Site icon R-bloggers

4 great free tools that can make your R work more efficient, reproducible and robust

[This article was first published on Jozef's Rblog, and kindly contributed to R-bloggers]. (You can report issue about the content on this page here)
Want to share your content on R-bloggers? click here if you have a blog, or here if you don't.

Introduction

It is Christmas time again! And just like last year, what better time than this to write about the great tools that are available to all interested in working with R. This post is meant as a praise to a few selected tools and packages that helped me to be more efficient and productive with R in 2019.

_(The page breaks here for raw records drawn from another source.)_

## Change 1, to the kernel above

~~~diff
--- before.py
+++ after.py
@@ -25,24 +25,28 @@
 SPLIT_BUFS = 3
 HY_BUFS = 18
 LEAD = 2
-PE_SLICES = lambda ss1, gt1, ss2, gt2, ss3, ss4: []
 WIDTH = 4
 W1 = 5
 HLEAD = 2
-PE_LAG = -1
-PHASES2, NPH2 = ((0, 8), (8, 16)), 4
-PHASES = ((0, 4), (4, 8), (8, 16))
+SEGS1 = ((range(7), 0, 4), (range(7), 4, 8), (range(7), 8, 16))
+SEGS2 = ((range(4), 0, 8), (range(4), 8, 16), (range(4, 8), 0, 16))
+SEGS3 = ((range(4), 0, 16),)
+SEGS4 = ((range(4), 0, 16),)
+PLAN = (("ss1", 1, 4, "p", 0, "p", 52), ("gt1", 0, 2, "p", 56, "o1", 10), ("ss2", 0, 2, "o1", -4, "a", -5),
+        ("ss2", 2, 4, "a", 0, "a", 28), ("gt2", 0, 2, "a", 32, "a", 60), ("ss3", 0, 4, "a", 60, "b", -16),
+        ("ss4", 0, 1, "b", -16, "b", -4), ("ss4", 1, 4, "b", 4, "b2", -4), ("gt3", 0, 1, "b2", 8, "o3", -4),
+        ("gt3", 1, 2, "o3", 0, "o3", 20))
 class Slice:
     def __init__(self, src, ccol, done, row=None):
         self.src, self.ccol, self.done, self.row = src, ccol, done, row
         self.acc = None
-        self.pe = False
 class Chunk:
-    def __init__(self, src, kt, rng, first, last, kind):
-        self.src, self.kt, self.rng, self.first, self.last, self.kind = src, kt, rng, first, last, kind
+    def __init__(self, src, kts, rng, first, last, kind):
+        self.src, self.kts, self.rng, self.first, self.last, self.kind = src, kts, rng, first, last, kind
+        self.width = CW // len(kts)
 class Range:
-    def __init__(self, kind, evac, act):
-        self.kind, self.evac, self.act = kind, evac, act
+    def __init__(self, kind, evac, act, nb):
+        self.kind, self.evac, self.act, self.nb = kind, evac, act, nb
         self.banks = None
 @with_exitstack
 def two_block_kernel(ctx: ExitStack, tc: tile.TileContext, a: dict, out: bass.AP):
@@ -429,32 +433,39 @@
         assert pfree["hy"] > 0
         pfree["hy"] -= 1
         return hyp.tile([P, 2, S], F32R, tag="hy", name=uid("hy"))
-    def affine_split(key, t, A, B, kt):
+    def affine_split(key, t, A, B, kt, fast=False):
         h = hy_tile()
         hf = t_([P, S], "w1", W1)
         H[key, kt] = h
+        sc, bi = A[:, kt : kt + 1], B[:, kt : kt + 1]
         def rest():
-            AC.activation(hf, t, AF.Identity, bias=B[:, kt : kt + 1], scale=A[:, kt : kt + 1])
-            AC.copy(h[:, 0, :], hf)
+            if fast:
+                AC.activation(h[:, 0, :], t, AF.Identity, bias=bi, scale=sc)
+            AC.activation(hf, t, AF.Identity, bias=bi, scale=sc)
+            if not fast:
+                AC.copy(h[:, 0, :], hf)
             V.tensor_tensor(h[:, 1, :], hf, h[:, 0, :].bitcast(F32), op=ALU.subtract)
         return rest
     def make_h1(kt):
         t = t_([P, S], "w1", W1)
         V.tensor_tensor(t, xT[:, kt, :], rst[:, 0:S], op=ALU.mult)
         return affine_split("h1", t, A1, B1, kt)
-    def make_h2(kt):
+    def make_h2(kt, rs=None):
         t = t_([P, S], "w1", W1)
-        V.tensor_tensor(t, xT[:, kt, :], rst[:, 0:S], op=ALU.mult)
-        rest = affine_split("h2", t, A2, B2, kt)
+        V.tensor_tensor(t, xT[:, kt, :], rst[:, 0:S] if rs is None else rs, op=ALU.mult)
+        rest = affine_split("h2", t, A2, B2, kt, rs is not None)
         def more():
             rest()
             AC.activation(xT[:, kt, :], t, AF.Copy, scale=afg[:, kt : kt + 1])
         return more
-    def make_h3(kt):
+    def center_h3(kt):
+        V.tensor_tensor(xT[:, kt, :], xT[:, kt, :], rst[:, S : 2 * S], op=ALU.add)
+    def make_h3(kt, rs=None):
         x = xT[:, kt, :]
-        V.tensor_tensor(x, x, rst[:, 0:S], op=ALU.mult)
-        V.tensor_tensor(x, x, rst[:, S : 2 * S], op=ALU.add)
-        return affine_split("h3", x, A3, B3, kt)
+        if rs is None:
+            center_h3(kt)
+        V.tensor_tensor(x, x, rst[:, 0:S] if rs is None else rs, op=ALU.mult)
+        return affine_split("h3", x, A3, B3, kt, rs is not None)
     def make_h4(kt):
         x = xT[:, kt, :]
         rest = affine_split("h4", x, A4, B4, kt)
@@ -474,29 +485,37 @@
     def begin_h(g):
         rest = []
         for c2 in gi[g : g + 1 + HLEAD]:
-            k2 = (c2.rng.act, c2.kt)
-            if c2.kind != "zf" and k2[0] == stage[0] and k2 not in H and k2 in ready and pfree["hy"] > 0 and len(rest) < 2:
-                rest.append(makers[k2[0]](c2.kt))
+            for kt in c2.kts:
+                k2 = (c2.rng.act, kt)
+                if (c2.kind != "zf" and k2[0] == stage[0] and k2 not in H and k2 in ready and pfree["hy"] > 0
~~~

In this post, we will praise free tools that can help your work become more efficient, reproducible and productive, namely the data.table package, the Rocker project for R-based Docker images, the base package parallel, and the R-Hub service for package checking.

Contents

  1. data.table – R’s unsung powerhouse
  2. The Rocker project for R-based Docker images
  3. Base package Parallel
  4. Rhub for fast and automated multi-platform R package testing
  5. Resources

data.table – R’s unsung powerhouse

One of the packages I find most under-marketed and under-appreciated in the R package ecosystem is data.table. If it is mentioned, it is mostly for its speed and memory efficiency, which is certainly well deserved, but I feel dismissing the other benefits and features is not doing it justice. Here are a few points that I like about data.table that do not get that much exposure.

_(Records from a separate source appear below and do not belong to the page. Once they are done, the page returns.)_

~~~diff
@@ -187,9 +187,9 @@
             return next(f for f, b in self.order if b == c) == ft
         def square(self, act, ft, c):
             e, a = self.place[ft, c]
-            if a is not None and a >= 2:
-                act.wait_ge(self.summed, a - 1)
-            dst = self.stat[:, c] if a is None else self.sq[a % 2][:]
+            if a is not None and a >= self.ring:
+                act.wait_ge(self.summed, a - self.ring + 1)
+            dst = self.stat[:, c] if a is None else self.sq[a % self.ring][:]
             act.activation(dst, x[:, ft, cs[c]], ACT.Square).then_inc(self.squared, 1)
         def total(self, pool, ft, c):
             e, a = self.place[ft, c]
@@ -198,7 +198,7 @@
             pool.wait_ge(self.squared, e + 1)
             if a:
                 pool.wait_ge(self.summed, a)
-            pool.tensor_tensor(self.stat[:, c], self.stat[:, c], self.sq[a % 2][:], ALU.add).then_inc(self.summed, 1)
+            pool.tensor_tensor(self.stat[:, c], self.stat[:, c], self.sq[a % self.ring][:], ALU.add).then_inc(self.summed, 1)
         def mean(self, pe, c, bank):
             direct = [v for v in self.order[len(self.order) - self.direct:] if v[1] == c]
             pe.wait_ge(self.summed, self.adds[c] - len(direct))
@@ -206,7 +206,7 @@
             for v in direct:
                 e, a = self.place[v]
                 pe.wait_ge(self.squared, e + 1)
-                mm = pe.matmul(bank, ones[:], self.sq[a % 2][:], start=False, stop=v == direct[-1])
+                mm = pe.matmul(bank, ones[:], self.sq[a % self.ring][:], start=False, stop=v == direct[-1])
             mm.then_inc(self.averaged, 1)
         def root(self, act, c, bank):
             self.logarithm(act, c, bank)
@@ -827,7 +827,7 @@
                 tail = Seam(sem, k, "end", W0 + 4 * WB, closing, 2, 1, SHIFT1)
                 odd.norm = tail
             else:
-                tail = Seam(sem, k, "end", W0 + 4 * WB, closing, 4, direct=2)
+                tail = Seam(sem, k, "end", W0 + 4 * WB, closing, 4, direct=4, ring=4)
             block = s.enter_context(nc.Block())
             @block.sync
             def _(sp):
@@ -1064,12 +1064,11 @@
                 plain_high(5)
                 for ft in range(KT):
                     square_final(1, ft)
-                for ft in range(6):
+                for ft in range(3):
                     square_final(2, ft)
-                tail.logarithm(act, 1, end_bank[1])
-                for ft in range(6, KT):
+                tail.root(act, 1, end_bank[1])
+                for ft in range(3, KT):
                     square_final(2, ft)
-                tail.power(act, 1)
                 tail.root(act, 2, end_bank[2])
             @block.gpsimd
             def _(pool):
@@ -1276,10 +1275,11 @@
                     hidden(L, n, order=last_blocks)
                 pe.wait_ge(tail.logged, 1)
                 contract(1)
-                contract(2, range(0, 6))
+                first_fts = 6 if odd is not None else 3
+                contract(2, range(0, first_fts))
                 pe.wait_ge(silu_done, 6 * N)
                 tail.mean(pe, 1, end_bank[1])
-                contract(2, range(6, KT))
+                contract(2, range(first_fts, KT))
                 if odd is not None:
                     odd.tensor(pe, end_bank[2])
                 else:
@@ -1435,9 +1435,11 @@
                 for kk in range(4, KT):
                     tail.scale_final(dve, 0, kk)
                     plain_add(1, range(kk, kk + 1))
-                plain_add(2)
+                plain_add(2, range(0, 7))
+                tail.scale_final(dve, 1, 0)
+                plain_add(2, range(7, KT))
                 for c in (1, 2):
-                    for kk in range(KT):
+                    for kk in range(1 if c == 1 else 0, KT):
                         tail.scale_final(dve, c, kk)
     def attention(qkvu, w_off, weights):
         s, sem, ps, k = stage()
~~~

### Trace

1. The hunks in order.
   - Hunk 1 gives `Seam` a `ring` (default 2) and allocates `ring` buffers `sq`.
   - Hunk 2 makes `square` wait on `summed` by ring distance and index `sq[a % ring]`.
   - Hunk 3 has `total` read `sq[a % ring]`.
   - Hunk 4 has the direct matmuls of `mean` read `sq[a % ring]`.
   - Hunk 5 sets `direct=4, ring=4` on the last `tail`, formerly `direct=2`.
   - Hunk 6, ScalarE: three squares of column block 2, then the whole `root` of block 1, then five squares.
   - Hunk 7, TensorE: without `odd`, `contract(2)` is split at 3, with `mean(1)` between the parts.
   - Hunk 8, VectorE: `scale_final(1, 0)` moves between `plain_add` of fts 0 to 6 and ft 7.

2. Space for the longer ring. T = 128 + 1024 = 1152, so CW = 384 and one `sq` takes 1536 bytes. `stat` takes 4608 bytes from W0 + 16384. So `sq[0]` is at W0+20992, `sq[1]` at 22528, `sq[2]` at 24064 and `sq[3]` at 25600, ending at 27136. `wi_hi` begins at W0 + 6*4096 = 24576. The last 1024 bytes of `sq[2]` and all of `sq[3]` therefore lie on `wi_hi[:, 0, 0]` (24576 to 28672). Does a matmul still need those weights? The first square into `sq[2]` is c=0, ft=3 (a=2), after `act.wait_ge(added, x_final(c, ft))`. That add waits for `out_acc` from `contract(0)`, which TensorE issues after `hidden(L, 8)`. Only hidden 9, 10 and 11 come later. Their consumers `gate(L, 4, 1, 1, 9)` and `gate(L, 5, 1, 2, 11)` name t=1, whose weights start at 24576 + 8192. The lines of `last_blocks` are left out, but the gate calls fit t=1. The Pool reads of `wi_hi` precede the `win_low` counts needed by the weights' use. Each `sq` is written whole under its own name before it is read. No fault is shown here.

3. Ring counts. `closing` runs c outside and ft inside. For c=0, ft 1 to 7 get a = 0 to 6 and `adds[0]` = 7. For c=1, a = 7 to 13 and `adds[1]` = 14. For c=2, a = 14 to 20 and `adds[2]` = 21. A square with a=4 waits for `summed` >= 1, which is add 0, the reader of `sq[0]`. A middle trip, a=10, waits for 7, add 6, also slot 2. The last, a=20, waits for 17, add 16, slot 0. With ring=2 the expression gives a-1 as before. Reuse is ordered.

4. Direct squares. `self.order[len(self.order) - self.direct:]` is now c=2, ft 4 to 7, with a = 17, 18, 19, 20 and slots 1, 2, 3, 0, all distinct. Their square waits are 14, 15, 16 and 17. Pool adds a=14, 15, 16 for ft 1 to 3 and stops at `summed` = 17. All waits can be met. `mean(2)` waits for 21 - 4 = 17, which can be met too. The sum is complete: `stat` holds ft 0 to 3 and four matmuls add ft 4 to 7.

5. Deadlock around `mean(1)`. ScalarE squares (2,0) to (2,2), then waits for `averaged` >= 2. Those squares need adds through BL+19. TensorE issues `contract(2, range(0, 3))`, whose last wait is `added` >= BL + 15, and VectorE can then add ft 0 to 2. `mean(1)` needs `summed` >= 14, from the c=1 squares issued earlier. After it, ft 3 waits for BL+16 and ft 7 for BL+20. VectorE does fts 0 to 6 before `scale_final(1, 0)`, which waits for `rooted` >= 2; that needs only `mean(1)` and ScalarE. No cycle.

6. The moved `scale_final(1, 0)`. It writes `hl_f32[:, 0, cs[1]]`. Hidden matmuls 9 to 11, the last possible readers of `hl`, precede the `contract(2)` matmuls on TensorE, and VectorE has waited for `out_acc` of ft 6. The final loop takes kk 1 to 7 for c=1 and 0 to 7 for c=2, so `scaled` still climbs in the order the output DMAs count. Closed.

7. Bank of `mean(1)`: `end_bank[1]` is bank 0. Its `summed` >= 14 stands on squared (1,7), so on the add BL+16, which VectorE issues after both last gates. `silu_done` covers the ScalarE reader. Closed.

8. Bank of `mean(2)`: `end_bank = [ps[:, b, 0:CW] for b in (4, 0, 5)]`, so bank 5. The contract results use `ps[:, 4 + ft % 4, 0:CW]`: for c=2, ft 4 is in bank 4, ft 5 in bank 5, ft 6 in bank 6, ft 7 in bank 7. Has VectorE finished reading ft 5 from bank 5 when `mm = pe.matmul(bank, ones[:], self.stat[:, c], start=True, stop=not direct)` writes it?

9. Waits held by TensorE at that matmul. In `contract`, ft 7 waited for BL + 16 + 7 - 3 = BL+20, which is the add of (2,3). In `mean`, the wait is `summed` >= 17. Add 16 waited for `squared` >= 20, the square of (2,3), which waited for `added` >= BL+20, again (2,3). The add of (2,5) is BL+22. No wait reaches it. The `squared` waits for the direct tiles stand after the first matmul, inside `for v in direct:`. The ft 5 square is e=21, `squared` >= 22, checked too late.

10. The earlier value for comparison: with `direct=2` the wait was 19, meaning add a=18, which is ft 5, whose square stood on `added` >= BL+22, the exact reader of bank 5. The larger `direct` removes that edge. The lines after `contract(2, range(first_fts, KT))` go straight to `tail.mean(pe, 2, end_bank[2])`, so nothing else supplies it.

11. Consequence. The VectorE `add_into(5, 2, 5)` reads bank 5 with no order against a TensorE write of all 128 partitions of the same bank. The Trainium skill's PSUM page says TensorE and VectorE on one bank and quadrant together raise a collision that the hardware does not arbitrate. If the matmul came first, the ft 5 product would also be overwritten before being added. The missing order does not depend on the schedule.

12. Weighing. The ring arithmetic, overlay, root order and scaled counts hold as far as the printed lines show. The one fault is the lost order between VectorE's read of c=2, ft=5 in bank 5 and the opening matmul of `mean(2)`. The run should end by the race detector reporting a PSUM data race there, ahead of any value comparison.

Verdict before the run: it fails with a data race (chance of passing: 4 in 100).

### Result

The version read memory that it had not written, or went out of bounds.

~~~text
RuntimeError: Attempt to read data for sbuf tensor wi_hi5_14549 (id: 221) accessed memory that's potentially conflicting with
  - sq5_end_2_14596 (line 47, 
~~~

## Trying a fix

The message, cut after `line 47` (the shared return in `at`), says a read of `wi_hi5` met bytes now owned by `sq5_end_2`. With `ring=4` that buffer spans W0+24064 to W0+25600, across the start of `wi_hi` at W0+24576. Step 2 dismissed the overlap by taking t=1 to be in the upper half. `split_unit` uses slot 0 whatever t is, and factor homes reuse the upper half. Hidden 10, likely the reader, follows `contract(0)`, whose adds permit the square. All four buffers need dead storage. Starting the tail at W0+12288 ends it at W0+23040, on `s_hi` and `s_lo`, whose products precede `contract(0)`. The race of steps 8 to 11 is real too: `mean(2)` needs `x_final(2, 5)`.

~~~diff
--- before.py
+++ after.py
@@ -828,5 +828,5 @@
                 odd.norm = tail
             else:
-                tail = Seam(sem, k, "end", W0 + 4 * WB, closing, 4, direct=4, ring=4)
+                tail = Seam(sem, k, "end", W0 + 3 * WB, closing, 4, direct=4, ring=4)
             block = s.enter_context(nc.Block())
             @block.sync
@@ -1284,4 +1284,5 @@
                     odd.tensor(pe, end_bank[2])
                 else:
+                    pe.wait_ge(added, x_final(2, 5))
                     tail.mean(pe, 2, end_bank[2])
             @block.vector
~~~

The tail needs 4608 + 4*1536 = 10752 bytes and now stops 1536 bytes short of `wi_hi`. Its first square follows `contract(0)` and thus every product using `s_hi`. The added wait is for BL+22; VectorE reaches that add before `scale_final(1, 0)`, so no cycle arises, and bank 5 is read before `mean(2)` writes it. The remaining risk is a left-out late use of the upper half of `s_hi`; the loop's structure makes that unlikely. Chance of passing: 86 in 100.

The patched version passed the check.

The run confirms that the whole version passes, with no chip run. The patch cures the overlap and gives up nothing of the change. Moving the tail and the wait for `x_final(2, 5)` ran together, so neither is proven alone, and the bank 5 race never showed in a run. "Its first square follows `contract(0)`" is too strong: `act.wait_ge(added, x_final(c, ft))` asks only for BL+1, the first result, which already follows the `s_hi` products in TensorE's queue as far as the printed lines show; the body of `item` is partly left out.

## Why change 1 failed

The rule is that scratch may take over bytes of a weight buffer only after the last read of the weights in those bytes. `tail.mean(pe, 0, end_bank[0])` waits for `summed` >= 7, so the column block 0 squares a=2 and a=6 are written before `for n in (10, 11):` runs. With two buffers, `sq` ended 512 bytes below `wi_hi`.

The concise and generic syntax

I enjoy the fact that data.table’s syntax is very concise and principle-driven. In effect, all you need for most common use cases is to learn using the [] brackets and an amazing world of opportunities will follow. Just one small example on taking 2 data tables, joining them on their common columns, filtering on rows, summarizing a variable grouped by an evaluated expression on 1 line:

# Prepare the packages and data
library(data.table)
flts <- as.data.table(nycflights13::flights)
wthr <- as.data.table(nycflights13::weather)
byCols <- intersect(names(flts), names(wthr))

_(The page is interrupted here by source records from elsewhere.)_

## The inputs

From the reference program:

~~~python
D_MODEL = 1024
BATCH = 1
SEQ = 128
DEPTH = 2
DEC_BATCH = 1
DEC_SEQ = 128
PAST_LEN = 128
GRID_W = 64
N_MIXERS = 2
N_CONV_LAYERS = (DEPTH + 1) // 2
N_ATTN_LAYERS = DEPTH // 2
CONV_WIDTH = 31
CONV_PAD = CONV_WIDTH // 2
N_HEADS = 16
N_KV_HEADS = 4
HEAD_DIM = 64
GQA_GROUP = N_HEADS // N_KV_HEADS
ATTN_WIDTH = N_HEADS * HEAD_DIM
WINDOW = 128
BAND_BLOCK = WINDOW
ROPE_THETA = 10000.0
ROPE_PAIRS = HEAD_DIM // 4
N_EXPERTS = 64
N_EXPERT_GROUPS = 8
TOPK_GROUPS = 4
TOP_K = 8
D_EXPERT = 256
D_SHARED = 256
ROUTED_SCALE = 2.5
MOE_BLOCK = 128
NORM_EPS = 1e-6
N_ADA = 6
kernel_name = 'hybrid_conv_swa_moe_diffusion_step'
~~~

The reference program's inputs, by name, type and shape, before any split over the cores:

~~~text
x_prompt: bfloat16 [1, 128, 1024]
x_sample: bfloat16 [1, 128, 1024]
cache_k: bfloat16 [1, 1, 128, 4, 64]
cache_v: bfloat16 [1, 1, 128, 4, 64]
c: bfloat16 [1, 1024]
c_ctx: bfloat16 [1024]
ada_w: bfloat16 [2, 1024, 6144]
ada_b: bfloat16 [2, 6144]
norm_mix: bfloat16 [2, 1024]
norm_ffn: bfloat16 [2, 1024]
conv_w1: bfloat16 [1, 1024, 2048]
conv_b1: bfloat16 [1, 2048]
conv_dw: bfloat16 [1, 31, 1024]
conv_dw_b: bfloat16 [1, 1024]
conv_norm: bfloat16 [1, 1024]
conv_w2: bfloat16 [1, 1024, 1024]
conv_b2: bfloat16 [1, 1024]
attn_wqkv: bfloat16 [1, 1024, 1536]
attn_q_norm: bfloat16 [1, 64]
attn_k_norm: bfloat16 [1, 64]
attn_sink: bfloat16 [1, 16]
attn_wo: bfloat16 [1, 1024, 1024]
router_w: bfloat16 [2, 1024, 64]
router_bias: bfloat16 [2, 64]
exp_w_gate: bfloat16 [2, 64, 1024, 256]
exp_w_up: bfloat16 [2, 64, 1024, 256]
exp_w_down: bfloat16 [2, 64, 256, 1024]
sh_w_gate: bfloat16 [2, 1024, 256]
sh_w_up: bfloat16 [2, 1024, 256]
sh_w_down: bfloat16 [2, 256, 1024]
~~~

# Join, filter, group by and aggregate
wthr[flts, on = byCols][origin == "JFK", mean(dep_delay, na.rm = TRUE), precip > 0]
##    precip       V1
## 1:  FALSE 10.92661
## 2:     NA 13.66543
## 3:   TRUE 29.70753

Fully featured data wrangling toolbox

And this is just scratching the surface as data.table also provides functions such as

  • dcast() and melt() for efficient data reshaping
  • rbindlist() for fast replacement of do.call("rbind", l)
  • fsetdiff(), fintersect(), funion() and fsetequal() for fast and easy to use operations on data.tables
  • rollup(), cube() and groupingsets() to create pivot tables, more on that in a dedicated article

No dependencies

All in all, I consider data.table to be a single package that brings speed, efficiency and conciseness to all data wrangling operations. Another benefit that also often stays unmentioned is the fact that data.table has no dependencies on other non-base R packages, which is beneficial for maintenance, stability, reproducibility, size and deployment speeds.

Fast reading and writing of (compressed) csvs

One additional feature of data.table that I use regularly is the ability to read and write data to and from text files with amazing speeds using the fread() and fwrite() functions. On one project, it gave the team I was a part of such a benefit I wrote an article on it.

Not only is it very fast and convenient, but thanks to a recently added feature, data.table now supports fwrite() directly to gzipped csvs, which saves significant space when writing large amounts of data.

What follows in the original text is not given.